Por Glênio S Guedes (advogado)


Comecemos pelo princípio, que, nestes tempos de amnésia crônica e adoração ao instante, convém sempre resgatar. A alcunha que ostentamos com indisfarçável orgulho, sapiens, não nos foi outorgada por acaso. A raiz latina sapere transita, com invejável fluidez, entre o "ter sabedoria" e o "ter gosto". O ser humano, em sua concepção original, é a criatura que saboreia o mundo, que mastiga a realidade objetiva para dela extrair o sumo do significado. Eis a semântica em seu estado puro. Contudo, em um capricho da história que faria sorrir os céticos mais empedernidos, a espécie que se define pelo primor do discernimento parece, hoje, obstinada em terceirizar o próprio paladar.

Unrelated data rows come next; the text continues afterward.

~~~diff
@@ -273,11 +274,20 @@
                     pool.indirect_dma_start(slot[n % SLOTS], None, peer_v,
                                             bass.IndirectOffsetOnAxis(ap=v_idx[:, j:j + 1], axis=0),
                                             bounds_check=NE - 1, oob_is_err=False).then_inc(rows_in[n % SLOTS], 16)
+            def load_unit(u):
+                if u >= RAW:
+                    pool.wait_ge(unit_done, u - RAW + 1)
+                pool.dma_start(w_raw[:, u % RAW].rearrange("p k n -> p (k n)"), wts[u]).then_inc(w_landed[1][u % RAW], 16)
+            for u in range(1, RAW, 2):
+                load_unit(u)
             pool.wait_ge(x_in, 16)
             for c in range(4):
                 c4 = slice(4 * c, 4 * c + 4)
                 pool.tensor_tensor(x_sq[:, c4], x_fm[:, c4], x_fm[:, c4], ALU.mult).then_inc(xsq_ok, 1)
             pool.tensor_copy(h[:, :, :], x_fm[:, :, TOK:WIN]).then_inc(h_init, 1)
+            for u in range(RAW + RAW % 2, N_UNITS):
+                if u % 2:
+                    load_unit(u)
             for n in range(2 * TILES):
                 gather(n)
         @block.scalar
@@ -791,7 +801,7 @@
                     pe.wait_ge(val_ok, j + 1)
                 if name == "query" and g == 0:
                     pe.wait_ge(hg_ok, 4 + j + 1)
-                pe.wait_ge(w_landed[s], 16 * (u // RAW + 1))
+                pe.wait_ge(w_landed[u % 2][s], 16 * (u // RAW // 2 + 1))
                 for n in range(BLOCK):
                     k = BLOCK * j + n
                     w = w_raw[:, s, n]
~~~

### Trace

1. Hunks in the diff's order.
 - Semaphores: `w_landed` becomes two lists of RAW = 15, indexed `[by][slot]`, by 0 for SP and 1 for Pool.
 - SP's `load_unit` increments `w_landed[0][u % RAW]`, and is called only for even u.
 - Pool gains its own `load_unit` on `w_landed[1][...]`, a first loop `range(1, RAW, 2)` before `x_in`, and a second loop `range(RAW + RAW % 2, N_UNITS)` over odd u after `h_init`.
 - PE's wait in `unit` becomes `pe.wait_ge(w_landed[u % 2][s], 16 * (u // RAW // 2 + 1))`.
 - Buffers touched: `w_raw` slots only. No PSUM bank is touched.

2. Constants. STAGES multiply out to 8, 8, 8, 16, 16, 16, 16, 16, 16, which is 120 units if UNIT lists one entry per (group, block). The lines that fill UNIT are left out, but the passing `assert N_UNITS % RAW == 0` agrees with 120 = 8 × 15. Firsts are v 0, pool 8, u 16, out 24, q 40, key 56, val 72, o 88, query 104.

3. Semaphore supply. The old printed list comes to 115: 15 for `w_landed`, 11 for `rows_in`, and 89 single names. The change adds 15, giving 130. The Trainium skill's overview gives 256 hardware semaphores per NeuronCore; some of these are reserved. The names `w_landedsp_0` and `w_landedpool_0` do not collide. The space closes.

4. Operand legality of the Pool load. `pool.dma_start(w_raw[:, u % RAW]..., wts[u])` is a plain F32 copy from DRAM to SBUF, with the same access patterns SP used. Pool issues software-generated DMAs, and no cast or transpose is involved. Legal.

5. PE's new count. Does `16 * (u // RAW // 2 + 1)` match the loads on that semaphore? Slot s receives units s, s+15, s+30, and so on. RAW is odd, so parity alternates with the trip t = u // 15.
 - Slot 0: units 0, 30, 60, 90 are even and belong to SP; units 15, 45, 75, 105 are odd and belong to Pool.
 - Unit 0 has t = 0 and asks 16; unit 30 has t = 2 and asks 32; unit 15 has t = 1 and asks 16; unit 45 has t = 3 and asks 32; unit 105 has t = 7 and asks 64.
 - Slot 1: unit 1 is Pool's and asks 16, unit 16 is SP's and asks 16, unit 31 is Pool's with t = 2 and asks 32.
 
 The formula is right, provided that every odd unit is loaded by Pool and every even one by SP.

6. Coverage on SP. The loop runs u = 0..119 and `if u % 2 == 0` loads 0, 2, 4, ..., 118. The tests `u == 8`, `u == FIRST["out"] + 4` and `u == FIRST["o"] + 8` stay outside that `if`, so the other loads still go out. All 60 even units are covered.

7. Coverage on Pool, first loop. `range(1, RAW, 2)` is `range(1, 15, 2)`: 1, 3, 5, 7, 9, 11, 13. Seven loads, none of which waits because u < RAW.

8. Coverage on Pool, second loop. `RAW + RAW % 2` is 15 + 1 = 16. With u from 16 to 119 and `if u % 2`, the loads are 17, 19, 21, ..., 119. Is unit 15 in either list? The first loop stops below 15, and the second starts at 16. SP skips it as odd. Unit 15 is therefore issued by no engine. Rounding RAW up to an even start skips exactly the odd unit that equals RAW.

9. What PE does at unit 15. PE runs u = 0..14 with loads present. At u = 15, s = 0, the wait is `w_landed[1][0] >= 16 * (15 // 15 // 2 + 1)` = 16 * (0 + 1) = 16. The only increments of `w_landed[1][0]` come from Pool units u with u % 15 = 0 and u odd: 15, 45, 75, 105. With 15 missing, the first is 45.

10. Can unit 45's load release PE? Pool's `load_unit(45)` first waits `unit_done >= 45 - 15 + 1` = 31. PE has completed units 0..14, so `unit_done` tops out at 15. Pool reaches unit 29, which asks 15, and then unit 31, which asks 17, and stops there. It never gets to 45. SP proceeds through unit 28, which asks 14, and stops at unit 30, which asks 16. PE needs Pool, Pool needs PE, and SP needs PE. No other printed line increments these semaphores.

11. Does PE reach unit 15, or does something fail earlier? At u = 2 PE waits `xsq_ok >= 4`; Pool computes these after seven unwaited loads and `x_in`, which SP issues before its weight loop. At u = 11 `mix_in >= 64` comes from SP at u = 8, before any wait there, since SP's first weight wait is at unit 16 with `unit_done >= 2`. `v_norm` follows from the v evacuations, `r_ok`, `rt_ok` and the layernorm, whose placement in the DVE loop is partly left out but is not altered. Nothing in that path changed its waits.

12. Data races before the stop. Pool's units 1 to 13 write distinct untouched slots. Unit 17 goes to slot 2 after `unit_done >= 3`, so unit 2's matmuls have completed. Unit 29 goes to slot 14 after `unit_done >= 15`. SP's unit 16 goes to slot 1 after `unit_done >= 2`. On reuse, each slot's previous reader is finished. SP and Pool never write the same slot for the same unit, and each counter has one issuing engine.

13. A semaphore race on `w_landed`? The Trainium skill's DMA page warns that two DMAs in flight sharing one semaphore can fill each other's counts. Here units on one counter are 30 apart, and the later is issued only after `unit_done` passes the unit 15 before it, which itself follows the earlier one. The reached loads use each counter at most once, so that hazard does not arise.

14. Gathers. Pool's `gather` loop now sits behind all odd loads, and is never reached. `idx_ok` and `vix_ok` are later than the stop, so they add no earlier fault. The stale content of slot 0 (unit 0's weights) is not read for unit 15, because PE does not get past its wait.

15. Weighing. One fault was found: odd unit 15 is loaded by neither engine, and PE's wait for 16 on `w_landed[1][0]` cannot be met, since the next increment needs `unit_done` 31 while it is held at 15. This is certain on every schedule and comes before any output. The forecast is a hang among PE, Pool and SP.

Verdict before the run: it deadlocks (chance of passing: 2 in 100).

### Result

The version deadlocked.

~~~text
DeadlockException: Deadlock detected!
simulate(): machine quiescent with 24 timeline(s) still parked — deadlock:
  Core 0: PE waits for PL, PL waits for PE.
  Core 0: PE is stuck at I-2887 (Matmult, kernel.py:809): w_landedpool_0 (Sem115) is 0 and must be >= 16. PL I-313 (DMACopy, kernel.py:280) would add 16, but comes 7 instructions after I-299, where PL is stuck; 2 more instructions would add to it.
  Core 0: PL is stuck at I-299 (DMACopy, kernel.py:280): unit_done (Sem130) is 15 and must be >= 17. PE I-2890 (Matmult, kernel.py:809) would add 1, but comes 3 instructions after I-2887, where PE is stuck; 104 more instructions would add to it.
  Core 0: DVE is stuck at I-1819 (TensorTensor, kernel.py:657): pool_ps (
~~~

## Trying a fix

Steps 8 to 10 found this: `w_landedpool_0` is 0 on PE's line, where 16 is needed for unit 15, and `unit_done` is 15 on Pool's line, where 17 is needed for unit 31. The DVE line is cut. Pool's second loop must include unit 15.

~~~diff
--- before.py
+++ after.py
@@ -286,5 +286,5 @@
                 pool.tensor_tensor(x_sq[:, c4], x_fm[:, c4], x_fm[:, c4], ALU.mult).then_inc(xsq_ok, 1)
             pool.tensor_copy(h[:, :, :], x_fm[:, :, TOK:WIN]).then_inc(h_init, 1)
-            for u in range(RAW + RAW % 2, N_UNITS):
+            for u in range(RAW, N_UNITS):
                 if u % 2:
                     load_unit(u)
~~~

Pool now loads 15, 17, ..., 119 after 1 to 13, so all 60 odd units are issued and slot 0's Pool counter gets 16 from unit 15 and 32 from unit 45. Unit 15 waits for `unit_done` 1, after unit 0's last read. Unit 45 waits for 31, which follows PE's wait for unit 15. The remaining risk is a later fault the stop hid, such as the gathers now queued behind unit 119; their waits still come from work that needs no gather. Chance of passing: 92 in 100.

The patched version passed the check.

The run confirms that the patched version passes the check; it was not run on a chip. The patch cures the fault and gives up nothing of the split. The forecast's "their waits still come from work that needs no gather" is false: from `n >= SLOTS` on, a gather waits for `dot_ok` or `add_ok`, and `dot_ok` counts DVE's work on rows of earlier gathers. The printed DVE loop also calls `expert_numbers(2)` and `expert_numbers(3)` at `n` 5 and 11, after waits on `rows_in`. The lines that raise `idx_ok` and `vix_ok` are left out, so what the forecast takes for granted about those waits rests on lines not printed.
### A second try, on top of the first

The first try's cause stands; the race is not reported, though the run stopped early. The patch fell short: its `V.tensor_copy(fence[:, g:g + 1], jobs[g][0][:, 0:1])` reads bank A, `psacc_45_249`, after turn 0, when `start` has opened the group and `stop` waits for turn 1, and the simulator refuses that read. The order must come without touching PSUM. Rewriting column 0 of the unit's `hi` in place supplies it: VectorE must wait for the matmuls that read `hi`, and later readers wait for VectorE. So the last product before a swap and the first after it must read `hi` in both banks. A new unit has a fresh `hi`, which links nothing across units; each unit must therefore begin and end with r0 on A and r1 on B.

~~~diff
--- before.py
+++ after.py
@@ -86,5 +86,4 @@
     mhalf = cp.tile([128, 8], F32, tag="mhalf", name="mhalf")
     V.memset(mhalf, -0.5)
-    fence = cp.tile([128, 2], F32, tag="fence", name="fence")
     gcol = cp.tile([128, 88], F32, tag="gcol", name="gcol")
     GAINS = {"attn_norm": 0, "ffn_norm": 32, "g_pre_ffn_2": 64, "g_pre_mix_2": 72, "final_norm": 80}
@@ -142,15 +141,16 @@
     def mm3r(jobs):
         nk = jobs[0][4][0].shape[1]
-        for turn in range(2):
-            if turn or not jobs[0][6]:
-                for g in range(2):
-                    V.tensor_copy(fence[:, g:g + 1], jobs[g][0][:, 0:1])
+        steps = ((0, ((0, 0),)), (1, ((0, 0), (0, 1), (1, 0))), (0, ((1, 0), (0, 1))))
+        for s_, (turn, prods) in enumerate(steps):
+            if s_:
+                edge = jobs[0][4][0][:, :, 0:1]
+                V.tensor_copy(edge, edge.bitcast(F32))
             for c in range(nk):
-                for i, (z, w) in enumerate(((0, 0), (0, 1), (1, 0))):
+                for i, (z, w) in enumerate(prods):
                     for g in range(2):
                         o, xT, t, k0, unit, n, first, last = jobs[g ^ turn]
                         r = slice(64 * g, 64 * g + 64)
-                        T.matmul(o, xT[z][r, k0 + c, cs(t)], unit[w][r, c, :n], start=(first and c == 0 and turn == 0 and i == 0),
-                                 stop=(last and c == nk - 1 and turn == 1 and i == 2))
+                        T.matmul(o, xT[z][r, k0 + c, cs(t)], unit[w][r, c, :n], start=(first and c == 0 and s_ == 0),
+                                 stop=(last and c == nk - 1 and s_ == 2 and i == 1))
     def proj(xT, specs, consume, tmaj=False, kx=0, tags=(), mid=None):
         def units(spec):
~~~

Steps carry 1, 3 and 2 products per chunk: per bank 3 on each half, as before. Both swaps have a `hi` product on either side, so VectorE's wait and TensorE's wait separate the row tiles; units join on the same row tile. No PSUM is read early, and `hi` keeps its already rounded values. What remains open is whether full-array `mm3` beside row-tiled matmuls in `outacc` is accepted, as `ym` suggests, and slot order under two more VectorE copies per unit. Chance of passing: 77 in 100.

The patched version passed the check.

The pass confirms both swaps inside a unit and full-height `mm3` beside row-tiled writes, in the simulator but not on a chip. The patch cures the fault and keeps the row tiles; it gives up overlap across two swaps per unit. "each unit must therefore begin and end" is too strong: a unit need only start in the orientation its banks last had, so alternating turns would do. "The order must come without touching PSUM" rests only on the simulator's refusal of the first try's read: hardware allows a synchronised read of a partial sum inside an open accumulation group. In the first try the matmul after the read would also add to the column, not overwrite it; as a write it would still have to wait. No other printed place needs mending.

No proscênio desta era de maravilhas — ou de emburrecimento voluntário, a depender da lente da conveniência —, ergue-se o formidável e pálido construto da Inteligência Artificial Generativa (IAG). Como adverte a pesquisadora Lucia Santaella, em seu artigo fundacional sobre a ética tecnológica, sofremos coletivamente de uma "mania do presentismo", agindo como se essa tecnologia houvesse brotado de um vácuo no tempo e no espaço. Cegos pelo ineditismo, ignoramos que a IAG é o cume provisório de uma longa marcha científica, que transitou da IA simbólica (baseada em lógicas e representações abstratas) para o conexionismo das redes neurais, culminando no triunfo do aprendizado profundo. Não há mágica; há, isto sim, o cômputo inexorável de oceanos de dados.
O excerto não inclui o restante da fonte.